Never have so many pro golfers been made to look so stupid by missing so many greens with stubbed chips, pitches and flops. On Sunday, Langer, the meticulous (and in these conditions slow-playing) German, hit his drive into the rough a few paces short of the 14th green. The pin was five steps onto the green. It might've been a relatively easy flop shot from a normal lie, but Langer's best effort left him just in the edge of the deep cut. So much for a birdie opportunity. Langer got up and down to save his par.

"They said the rough was 3 1/2 inches long. It looked more like five to me," Langer said. "It was very juicy, dark green, like fertilized rough. Chipping was extremely difficult out of that thick grass."

Players gave the setup mixed reviews. It's a major championship, some said, so it's supposed to be difficult. Second-round leader Tom Purtzer called it "borderline too hard" before he plummeted with a third-round 81.

The numbers don't lie. Haas won with a seven-over 287, the highest winning score in relation to par in Senior PGA history and the second highest on the Champions tour. (Arnold Palmer was nine over when he won the 1981 U.S. Senior Open at Oakland Hills.) The cut, which was made at 12 over, was a stroke lower than the tour record set at the '90 Senior PGA at PGA National.

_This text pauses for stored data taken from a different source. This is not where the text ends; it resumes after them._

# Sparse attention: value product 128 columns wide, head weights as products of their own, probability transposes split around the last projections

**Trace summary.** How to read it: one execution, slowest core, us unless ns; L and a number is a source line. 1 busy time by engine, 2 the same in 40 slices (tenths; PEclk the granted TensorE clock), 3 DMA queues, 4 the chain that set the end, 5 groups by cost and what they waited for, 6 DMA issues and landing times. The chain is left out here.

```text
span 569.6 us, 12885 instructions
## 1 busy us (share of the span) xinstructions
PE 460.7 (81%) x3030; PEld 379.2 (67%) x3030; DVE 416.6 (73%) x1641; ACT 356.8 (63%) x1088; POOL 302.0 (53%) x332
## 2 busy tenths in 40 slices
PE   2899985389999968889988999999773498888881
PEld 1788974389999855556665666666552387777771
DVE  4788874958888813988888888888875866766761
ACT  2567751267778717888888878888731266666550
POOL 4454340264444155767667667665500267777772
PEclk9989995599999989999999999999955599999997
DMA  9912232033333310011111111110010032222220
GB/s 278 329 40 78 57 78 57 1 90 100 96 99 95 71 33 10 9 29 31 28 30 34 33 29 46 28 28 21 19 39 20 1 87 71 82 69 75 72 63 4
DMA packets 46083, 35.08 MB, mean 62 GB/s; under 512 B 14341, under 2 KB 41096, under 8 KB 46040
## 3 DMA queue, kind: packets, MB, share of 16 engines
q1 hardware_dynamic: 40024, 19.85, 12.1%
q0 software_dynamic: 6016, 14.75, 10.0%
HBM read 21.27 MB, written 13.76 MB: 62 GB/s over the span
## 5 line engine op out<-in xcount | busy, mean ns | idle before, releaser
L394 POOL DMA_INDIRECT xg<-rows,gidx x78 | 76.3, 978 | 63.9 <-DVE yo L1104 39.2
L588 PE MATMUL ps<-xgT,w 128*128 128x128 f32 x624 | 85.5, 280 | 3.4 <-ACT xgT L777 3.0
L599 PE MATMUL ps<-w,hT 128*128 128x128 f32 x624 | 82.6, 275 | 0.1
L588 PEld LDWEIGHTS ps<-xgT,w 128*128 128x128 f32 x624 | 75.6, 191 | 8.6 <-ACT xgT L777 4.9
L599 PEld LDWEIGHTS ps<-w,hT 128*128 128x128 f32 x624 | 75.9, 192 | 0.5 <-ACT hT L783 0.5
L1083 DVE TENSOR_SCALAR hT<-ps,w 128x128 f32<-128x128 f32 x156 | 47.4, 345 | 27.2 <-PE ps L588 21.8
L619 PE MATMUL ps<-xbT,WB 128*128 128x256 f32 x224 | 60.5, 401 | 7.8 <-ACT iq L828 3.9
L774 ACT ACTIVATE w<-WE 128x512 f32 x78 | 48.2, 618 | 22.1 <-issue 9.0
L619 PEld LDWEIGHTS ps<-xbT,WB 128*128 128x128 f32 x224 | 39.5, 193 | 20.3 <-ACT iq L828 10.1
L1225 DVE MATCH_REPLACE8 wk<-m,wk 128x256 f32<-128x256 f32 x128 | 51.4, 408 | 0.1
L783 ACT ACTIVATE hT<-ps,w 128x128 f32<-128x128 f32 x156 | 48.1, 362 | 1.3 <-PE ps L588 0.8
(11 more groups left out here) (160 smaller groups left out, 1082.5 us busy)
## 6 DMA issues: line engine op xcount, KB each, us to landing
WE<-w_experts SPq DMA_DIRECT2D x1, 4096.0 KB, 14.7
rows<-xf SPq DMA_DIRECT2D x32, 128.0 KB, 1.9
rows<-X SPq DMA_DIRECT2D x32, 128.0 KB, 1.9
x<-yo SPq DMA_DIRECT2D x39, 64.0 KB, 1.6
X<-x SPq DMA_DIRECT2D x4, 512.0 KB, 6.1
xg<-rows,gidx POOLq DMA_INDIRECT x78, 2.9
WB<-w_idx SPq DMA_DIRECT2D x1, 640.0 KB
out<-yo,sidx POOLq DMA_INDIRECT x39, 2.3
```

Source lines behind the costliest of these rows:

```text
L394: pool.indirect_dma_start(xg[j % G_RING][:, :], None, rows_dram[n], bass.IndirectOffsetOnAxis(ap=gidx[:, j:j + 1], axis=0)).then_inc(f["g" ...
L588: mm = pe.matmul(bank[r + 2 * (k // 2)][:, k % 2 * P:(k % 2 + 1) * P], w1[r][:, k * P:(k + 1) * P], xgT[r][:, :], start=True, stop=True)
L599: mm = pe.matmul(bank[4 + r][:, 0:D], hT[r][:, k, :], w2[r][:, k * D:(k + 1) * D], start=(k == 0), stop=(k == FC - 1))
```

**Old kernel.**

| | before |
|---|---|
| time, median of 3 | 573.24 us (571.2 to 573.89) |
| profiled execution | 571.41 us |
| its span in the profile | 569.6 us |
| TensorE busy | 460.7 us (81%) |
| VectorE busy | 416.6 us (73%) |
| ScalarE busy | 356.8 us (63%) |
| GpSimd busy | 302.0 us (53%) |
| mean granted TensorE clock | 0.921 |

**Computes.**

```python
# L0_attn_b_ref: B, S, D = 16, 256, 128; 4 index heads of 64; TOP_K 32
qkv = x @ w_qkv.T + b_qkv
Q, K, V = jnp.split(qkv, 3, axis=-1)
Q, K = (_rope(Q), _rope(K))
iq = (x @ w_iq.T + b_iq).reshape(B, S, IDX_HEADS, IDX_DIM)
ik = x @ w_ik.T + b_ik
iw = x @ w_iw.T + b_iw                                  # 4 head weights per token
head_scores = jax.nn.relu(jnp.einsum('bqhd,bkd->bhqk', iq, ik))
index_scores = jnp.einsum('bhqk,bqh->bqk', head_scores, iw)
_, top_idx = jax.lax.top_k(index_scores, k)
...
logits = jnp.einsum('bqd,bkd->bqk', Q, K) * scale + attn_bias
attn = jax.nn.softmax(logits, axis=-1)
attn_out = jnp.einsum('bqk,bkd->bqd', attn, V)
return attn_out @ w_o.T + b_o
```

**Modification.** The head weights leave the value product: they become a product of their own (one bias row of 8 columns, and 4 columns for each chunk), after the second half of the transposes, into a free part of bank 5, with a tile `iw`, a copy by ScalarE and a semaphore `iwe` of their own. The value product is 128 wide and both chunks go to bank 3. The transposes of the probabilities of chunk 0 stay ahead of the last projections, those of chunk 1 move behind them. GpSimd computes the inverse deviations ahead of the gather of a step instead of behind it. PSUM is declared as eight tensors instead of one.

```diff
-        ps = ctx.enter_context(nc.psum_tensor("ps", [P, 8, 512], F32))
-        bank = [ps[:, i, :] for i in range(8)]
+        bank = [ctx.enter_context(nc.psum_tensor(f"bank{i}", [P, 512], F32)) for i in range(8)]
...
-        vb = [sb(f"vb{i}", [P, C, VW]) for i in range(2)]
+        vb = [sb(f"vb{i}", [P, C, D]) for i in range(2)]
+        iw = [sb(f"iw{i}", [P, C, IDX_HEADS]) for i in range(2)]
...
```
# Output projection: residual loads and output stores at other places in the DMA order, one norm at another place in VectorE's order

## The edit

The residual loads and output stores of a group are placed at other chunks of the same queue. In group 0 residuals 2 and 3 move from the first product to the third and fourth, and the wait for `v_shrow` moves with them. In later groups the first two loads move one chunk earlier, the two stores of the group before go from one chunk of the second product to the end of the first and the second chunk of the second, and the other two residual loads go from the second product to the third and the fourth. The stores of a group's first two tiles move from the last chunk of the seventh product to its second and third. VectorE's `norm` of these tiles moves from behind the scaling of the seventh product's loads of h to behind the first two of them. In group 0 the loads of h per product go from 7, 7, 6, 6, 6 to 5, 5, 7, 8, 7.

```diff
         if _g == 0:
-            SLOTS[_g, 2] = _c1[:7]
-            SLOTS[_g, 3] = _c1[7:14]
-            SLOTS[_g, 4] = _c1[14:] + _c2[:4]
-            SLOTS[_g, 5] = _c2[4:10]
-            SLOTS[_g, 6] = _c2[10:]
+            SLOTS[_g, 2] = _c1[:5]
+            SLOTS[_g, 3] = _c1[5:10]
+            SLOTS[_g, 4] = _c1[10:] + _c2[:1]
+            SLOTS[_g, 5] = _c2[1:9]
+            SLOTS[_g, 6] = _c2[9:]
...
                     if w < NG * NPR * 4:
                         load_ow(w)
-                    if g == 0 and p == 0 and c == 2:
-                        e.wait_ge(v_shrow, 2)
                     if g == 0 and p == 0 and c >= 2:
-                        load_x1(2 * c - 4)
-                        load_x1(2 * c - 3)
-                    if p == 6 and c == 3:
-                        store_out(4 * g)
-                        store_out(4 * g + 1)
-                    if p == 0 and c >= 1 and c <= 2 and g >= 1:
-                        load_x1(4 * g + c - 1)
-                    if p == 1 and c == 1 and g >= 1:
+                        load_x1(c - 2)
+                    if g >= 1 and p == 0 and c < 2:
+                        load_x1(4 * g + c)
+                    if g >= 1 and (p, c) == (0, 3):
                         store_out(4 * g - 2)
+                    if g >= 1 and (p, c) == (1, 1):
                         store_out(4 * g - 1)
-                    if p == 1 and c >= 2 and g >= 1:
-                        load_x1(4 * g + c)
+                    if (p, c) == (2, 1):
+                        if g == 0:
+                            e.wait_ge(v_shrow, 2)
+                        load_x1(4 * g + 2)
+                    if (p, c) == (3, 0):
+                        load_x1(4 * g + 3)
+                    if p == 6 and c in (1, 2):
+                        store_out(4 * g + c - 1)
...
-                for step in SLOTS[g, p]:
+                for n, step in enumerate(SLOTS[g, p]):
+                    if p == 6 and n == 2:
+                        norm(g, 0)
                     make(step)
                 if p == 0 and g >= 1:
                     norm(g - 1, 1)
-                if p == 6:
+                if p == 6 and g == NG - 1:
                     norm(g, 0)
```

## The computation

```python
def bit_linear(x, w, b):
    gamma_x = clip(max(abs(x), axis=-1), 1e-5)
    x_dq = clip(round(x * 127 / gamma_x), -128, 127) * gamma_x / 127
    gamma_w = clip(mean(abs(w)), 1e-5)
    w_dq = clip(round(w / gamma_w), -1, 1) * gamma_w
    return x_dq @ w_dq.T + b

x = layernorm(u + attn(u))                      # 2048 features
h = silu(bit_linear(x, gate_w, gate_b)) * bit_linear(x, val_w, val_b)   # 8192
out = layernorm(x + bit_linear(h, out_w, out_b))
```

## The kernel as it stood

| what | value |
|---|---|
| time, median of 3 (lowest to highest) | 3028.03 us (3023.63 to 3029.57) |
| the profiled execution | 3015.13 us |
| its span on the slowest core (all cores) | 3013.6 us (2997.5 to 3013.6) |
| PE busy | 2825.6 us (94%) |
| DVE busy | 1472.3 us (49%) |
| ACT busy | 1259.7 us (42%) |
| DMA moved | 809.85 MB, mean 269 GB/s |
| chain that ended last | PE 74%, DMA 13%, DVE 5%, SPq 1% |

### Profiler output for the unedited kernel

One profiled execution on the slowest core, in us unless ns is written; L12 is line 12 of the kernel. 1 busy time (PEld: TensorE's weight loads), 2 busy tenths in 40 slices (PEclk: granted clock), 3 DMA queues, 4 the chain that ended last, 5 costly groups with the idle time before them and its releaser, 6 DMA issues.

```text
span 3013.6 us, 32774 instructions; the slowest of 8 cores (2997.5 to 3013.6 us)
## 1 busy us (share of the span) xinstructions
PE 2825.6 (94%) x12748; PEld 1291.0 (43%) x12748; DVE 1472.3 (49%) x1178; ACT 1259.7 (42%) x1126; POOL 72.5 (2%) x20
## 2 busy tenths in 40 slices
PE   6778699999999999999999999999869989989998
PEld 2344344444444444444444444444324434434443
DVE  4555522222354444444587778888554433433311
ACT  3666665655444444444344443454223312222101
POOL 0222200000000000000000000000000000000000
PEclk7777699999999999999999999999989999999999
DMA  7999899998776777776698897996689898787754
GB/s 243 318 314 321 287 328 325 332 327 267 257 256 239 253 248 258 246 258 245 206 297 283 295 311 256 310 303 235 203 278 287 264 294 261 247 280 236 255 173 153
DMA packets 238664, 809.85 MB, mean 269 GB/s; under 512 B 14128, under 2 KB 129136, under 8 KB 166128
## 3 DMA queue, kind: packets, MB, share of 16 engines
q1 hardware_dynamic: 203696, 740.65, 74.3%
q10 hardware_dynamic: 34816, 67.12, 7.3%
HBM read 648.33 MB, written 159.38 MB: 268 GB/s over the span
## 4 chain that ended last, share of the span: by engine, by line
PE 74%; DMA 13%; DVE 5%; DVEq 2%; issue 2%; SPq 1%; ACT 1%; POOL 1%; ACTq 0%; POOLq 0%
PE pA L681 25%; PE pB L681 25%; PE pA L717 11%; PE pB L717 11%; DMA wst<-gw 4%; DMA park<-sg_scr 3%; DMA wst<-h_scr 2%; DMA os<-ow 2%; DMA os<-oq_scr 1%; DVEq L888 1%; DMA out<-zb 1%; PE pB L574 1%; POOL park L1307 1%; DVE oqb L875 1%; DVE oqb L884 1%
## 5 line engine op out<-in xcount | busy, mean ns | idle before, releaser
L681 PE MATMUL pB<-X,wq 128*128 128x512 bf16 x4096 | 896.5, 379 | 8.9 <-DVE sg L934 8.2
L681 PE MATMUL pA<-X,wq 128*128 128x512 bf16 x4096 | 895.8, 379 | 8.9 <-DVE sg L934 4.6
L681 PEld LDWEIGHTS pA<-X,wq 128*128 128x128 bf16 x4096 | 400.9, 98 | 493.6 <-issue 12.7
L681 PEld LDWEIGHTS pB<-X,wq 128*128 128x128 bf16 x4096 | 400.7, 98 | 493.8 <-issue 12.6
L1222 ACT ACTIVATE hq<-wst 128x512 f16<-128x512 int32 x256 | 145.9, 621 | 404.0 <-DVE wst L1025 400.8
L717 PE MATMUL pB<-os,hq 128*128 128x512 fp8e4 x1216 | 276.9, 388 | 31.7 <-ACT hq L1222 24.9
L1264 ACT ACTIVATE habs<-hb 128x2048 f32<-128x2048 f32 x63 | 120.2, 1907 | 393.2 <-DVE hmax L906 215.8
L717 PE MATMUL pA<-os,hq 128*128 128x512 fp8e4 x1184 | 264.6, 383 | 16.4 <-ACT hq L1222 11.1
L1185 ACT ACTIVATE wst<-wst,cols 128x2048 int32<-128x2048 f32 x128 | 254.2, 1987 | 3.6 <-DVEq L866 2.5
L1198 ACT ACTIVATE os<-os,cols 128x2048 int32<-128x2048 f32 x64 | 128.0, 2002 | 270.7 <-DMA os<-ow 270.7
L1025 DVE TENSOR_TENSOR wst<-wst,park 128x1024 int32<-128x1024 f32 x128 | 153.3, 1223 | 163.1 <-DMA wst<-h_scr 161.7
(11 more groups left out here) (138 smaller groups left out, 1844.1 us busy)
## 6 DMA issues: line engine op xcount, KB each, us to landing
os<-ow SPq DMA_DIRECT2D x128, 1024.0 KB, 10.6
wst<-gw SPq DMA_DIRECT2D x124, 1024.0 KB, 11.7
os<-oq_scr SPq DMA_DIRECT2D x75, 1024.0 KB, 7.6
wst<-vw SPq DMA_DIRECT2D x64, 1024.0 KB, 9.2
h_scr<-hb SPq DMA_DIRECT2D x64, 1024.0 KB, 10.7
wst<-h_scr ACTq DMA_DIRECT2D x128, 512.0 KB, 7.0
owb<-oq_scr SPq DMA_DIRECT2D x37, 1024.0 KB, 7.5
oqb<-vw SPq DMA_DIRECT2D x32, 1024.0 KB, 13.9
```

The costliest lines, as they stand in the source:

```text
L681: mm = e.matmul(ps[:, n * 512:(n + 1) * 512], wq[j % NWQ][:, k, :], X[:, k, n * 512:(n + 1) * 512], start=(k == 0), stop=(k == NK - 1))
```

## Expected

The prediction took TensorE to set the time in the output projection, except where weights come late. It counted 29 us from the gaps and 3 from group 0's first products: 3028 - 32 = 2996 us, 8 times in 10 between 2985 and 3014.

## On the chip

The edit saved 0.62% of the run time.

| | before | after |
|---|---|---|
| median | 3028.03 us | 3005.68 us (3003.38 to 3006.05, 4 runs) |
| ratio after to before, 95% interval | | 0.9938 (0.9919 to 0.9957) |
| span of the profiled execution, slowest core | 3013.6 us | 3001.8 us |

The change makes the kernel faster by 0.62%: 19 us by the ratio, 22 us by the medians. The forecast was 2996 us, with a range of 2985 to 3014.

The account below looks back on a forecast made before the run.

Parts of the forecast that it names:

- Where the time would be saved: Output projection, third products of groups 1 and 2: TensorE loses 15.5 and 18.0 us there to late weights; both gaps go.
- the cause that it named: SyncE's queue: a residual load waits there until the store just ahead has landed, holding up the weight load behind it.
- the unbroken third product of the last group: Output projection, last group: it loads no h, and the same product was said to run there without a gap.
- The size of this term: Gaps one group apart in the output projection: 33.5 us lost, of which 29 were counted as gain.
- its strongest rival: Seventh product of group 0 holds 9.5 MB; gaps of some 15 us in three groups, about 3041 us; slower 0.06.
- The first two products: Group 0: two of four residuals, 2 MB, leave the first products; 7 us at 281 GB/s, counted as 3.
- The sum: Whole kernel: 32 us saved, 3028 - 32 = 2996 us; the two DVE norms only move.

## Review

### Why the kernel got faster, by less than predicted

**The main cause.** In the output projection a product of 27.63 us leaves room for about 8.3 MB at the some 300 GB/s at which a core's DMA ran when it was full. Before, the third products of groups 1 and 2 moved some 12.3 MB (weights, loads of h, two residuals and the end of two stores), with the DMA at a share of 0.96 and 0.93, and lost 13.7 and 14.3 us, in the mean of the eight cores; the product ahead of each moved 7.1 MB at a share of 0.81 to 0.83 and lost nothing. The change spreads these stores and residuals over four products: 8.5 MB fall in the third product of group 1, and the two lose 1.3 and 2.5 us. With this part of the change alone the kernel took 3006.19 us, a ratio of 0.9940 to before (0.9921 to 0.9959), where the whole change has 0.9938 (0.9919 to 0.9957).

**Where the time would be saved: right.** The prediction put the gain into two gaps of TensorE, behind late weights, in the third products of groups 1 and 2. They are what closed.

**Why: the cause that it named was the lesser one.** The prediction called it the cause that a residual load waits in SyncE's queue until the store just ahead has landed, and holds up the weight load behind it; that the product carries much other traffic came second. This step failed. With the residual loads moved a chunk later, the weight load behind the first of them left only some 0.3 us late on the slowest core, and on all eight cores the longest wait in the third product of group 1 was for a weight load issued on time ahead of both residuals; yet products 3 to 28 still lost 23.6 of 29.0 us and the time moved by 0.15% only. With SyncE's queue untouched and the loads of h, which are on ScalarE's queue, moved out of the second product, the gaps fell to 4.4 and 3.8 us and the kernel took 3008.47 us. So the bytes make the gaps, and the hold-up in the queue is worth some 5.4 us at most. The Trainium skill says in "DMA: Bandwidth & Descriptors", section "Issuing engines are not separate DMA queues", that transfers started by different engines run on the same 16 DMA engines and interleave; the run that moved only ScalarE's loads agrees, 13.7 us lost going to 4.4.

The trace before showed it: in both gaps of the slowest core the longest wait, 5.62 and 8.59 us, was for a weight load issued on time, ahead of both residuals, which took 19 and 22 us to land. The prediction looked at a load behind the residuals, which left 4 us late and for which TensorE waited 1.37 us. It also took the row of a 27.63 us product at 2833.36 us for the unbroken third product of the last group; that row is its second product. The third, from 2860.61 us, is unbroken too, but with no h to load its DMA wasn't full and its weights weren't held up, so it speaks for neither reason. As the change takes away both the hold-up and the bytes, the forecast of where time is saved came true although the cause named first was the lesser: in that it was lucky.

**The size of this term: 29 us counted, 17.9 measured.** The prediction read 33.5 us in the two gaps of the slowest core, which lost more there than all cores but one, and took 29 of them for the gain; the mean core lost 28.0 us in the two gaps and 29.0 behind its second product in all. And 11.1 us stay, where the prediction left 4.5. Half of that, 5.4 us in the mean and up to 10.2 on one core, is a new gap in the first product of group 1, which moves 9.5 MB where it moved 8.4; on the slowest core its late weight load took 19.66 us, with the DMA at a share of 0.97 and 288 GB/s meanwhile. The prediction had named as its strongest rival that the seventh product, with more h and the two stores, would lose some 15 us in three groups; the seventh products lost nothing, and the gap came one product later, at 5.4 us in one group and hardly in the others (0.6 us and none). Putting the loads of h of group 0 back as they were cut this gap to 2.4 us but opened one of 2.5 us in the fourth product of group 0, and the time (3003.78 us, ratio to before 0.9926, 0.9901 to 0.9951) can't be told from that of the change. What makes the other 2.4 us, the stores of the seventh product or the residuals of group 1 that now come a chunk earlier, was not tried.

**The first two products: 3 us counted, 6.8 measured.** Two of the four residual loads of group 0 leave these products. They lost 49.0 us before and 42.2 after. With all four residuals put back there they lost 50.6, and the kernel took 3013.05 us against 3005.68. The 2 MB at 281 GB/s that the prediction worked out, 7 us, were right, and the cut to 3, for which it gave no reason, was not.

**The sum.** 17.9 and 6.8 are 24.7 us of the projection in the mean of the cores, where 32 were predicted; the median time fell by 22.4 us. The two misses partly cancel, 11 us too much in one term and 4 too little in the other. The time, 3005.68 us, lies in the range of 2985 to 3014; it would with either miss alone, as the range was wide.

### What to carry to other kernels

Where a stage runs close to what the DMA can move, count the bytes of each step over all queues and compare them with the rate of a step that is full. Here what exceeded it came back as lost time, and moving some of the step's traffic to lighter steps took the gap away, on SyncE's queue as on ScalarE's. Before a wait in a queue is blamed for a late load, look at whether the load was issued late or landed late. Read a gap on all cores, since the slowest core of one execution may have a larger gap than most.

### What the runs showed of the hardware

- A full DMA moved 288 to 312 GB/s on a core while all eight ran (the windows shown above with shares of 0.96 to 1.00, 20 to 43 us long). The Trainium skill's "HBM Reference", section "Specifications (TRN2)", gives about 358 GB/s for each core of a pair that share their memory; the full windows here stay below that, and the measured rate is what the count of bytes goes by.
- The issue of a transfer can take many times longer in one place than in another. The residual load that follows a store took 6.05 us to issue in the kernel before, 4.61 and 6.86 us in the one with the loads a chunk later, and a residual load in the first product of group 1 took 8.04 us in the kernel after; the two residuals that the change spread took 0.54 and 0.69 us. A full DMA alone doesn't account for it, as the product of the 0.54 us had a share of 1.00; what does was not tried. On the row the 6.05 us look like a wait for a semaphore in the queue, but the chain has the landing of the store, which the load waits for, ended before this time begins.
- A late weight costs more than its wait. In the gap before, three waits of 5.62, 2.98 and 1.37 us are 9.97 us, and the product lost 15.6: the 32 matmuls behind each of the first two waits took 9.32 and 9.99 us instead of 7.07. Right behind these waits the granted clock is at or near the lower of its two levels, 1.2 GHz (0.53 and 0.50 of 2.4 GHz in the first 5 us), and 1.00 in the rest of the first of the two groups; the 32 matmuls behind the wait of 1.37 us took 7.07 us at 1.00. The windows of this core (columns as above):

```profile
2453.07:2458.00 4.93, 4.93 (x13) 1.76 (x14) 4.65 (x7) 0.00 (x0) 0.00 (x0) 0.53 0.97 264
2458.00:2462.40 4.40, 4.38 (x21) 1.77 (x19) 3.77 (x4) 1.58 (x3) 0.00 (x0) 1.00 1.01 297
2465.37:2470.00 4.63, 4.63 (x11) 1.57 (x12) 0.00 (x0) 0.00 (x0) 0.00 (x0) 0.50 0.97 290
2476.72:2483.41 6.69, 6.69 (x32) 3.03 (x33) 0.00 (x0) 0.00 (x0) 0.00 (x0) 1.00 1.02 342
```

Jim Woodward, whose closing 79 left him in 46th place (at 20 over), spoke for many. "If I ever come back to Oak Hill again, it will be too soon. I give. [Oak Hill] wins. Here's the good news: Anywhere I go from here is going to be easier."

The course's difficulty made for a close but ugly finish. The final threesome—Haas, Langer and Jeff Sluman, Rochester's favorite son—combined for two birdies and 18 bogeys or double bogeys in the final round.